**EXERCISE DESCRIPTION**
For the word "SBUF", count the lines of the data that include it and give only the total.

**INPUT RECORDS**
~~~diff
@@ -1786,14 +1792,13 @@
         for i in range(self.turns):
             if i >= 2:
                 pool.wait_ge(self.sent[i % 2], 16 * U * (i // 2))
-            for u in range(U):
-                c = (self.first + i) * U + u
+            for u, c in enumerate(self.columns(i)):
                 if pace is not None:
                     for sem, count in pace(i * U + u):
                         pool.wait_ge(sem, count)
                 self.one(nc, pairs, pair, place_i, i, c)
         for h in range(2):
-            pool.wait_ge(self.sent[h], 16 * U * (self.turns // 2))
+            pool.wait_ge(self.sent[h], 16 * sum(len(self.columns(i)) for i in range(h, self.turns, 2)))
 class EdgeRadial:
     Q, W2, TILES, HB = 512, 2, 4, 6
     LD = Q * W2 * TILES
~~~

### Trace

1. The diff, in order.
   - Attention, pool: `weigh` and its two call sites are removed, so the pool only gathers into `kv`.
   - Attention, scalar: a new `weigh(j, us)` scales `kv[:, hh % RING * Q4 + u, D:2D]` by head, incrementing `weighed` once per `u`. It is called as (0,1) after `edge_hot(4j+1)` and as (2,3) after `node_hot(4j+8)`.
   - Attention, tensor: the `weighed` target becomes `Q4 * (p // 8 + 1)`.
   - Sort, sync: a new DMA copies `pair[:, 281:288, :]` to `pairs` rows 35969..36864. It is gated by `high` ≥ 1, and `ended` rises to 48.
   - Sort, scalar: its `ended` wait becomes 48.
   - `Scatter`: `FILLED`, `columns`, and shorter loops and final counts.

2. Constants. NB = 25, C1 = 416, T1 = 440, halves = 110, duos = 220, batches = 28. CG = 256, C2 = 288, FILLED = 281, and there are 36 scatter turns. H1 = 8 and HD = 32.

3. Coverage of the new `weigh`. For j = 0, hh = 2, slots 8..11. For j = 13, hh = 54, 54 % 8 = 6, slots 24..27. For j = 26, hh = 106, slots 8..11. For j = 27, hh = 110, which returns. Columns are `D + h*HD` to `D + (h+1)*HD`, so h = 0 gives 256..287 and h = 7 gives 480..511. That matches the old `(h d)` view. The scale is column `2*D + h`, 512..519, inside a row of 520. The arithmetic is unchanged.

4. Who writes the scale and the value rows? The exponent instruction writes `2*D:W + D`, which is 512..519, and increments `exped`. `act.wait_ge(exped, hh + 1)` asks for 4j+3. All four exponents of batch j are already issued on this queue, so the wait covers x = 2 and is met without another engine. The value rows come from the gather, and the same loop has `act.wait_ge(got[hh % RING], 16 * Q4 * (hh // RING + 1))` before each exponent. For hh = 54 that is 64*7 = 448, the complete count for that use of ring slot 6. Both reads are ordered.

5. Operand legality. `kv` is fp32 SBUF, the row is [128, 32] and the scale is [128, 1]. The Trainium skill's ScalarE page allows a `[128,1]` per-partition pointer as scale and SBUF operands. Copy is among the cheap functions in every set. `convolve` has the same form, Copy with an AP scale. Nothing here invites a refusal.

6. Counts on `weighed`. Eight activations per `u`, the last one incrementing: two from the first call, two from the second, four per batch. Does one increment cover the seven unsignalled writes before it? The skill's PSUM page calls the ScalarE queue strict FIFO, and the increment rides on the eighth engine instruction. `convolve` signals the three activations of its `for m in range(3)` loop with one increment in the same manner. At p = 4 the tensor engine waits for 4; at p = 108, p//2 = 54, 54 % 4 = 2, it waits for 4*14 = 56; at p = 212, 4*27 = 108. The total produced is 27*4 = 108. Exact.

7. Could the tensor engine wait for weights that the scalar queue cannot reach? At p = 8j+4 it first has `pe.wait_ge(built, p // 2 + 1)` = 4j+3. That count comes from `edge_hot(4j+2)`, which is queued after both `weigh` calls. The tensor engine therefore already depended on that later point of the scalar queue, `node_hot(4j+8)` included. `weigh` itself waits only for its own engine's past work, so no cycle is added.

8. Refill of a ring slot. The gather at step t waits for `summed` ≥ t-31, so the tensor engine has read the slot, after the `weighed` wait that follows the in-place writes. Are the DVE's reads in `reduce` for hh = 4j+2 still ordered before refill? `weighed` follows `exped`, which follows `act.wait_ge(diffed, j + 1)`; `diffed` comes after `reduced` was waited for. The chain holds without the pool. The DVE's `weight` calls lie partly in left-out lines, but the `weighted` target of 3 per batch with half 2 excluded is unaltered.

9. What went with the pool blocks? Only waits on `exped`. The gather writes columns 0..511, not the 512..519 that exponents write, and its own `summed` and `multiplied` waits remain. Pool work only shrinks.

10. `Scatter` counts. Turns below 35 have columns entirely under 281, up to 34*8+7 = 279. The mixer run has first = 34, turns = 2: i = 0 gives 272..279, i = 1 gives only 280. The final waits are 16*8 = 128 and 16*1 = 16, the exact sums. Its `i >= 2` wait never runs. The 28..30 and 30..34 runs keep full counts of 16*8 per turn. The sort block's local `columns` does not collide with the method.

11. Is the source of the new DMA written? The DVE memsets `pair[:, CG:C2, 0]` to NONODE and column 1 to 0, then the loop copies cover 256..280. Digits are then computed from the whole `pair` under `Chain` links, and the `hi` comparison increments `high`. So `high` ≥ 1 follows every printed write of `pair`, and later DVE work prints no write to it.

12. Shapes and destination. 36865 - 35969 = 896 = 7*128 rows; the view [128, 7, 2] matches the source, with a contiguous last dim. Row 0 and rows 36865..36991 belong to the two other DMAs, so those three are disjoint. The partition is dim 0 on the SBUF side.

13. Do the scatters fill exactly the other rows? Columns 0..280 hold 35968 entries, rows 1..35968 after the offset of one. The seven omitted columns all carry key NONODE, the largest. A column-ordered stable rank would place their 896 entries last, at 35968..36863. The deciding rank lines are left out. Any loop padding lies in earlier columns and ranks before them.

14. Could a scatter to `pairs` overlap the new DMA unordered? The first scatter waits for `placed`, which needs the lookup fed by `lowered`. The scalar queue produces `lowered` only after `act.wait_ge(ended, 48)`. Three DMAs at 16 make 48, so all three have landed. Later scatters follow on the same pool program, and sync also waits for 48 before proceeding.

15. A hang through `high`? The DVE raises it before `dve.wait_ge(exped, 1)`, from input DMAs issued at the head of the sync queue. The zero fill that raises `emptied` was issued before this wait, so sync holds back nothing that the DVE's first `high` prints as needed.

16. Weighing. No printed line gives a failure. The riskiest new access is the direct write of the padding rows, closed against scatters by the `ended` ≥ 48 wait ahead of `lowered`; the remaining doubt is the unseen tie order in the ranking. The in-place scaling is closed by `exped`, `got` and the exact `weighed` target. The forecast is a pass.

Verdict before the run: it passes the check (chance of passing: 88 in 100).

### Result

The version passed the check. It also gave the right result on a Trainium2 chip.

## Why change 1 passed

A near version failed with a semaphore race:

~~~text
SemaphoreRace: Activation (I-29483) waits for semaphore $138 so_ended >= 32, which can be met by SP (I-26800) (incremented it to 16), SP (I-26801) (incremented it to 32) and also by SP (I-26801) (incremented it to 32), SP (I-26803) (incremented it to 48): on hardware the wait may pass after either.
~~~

**RESULT FOR THIS TASK**
2